Hans Belting fait des études byzantines à Mayence où il présente son doctorat en 1959. À cette époque, il séjourne à Rome et est Visiting Fellow à Dumbarton Oaks (Washington, DC), sous la direction d'Ernst Kitzinger.
À la retraite depuis 2002, il intervient dans plusieurs universités (comme à l'université Northwestern) et a reçu de multiples titres honorifiques (professeur honoraire et membre d'académies[7]). Francophone, il a notamment occupé la chaire dite européenne au Collège de France de 2002 à 2003, portant sur L'histoire du regard. Représentation et vision en Occident[8]. Il a ensuite été directeur du Internationales Forschungszentrum Kulturwissenschaften(de) de Vienne (Autriche) entre 2004 et 2007.
C'est particulièrement son essai[9] intitulé Das Ende der Kunstgeschichte ? (trad. par L'histoire de l'art est-elle finie ?), publié en 1983 et poursuivi en 1995 (eine Revision nach zehn Jahren[10]), qui l'a fait connaître au-delà de sa discipline et par le grand public. En 1985, il synthétise ses propositions[11] dans un article en français de la Revue de l'art (voir bibliogr.). Bilan épistémologique[12] fondamental, ses propos sont très discutés[13]. Mais, compris comme une remise en cause dangereuse de leur savoir par certains[14], un clivage à son égard a persisté chez des historiens de l'art « de la tradition académique[15] ».
Belting participe à une introduction à l'histoire de l'art Kunstgeschichte : eine Einführung en 1986 (revu et augmentée sept fois, depuis), avec Heinrich Dilly, Wolfgang Kemp, Willibald Sauerländer et Martin Warnke, présentant les différentes approches de la discipline. Ce volume est salué entre autres par The Burlington Magazine[16] qui conclut avec « an English translation would be most desirable » (p. 644, « une traduction anglaise serait plus que souhaitable »). En dépit de l'éloge qu'en a fait aussi Roland Recht[17] en 1999 (« une remarquable présentation des procédures selon lesquelles l'histoire de l'art est amenée, aujourd'hui, à renouveler ses méthodes et son savoir », p. 8-9), ce recueil n'est toujours pas traduit[18].

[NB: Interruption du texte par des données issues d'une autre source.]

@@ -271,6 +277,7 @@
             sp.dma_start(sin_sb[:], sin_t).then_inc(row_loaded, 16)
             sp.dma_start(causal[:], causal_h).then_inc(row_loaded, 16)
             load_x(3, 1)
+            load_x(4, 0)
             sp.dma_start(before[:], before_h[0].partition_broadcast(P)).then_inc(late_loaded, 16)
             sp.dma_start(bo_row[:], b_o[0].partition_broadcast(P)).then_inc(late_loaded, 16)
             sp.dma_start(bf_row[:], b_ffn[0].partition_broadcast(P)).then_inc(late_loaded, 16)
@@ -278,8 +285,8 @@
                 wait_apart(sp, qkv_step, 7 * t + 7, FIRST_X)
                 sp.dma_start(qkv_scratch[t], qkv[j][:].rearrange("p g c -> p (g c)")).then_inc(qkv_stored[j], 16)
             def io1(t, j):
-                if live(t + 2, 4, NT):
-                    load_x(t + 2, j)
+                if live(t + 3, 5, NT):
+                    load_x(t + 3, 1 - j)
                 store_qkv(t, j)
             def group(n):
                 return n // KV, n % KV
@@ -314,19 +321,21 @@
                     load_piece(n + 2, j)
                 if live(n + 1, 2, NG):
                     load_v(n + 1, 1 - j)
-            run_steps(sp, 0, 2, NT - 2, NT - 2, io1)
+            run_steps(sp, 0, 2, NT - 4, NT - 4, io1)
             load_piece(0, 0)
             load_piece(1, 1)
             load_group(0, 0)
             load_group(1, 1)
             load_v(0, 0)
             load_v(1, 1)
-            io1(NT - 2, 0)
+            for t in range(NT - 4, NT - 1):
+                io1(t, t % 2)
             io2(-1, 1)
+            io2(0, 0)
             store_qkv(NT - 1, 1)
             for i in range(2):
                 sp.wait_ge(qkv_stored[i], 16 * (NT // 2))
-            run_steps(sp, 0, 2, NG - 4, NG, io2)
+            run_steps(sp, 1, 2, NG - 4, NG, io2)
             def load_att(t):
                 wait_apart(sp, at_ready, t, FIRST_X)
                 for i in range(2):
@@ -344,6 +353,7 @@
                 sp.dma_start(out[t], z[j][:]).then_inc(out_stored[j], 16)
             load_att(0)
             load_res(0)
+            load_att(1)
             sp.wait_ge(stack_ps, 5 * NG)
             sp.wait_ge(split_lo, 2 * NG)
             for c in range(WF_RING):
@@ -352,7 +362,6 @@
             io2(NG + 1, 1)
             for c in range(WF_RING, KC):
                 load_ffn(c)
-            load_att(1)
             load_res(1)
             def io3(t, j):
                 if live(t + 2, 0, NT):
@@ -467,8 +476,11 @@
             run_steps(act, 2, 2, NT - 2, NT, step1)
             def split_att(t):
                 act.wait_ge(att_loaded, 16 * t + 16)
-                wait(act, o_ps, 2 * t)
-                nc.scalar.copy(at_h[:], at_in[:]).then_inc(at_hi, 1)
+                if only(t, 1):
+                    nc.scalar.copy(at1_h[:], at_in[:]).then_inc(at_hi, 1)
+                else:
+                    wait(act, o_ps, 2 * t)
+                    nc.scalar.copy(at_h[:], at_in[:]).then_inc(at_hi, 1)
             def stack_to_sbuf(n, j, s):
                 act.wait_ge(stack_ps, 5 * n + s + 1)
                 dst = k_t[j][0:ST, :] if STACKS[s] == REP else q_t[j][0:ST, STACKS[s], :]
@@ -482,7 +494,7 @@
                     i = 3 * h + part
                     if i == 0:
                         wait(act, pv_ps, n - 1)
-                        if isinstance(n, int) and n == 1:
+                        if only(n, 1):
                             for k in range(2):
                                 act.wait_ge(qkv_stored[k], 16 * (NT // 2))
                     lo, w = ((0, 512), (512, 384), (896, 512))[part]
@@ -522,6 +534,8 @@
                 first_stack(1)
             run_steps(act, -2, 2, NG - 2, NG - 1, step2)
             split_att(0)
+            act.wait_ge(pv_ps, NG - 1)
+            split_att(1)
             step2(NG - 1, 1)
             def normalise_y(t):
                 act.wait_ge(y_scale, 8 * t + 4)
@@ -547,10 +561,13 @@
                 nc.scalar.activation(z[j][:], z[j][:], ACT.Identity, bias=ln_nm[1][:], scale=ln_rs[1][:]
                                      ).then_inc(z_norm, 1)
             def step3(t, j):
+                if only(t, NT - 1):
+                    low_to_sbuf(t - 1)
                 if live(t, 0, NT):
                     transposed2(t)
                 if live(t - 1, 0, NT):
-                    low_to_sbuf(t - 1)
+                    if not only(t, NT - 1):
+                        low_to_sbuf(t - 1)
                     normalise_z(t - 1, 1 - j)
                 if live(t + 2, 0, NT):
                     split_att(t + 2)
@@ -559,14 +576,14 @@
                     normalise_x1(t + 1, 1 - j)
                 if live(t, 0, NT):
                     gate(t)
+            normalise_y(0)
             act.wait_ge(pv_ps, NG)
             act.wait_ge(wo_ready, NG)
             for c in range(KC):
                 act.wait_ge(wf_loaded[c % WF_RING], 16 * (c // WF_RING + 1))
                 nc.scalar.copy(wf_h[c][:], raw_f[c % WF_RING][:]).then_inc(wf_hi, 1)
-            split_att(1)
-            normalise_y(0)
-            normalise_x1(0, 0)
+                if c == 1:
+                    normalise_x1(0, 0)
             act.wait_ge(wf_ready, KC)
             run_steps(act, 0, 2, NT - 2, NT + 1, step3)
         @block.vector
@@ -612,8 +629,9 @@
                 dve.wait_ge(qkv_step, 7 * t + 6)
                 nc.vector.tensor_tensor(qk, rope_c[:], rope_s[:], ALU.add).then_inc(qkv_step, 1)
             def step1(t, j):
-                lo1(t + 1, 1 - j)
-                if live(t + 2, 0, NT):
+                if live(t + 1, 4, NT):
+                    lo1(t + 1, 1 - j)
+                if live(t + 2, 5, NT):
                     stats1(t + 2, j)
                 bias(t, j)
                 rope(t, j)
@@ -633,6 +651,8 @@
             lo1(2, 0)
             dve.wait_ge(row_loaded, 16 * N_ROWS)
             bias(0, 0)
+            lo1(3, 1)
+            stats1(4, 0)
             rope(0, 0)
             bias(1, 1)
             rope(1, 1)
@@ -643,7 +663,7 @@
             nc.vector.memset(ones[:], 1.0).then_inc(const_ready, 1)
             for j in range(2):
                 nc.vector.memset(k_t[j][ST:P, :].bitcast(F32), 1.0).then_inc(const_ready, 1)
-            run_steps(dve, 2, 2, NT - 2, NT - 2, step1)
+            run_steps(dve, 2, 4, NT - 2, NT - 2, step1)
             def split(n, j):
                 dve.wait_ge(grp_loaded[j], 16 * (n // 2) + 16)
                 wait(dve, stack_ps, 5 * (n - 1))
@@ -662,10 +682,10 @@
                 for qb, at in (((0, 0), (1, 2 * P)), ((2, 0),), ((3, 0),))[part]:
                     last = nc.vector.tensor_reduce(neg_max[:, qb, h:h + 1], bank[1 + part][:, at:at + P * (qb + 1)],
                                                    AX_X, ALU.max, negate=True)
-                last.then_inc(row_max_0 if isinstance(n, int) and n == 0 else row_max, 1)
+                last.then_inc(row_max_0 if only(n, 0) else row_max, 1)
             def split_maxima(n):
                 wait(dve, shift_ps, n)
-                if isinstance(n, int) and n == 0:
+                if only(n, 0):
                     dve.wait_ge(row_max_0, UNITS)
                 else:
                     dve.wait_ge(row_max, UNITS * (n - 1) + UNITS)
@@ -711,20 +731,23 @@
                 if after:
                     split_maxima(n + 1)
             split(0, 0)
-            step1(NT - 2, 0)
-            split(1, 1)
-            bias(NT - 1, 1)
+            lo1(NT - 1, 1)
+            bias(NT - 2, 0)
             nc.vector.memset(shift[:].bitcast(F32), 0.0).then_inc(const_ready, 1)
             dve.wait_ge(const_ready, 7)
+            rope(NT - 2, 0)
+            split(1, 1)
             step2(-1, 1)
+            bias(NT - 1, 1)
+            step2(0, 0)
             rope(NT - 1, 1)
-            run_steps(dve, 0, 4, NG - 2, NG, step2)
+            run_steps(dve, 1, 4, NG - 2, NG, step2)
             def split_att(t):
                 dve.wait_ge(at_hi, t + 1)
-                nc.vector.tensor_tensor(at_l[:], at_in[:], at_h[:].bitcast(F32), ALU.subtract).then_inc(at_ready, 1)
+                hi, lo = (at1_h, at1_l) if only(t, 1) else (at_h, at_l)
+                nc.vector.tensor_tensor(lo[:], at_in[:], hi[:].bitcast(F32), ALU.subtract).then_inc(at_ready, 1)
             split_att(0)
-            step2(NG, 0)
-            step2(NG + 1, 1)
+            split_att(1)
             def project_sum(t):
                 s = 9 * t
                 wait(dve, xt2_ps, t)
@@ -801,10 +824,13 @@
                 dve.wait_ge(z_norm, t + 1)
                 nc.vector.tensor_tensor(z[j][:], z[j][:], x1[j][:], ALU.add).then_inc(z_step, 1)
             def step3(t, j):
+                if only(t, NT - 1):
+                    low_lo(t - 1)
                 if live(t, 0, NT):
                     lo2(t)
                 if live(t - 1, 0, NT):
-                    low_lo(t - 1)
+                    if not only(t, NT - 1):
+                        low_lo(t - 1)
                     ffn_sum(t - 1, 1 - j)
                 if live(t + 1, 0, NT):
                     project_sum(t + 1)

Plusieurs thèmes se dégagent de ses travaux[19] : l'anthropologie comparée du regard ou des relations des hommes aux images (comme dans Florenz und Bagdad) ; l'histoire de l'art comme structure de représentation et mise en forme d'un discours spécialisé[20] ; et celui mené avec Peter Weibel et Andrea Buddensieg sur les enjeux de la globalisation du marché de l'art[21] dans le prisme des rivalités politiques ou économiques.
« L'expression « histoire de l'art » relie deux concepts qui ont reçu au XIXe siècle seulement le contenu qui nous est familier. L'art est, en son sens le plus étroit, une qualité que nous reconnaissons aux œuvres d'art, l'histoire est un sens que nous reconnaissons aux événements historiques et qui leur est subordonné. Une « histoire de l'art » transforme ainsi une conception de l'art à partir des œuvres en élément d'une explication historique indépendante des œuvres mais que les œuvres reflètent. L'historicisation de l'art est devenue de cette façon le modèle général de l'étude de l'art. »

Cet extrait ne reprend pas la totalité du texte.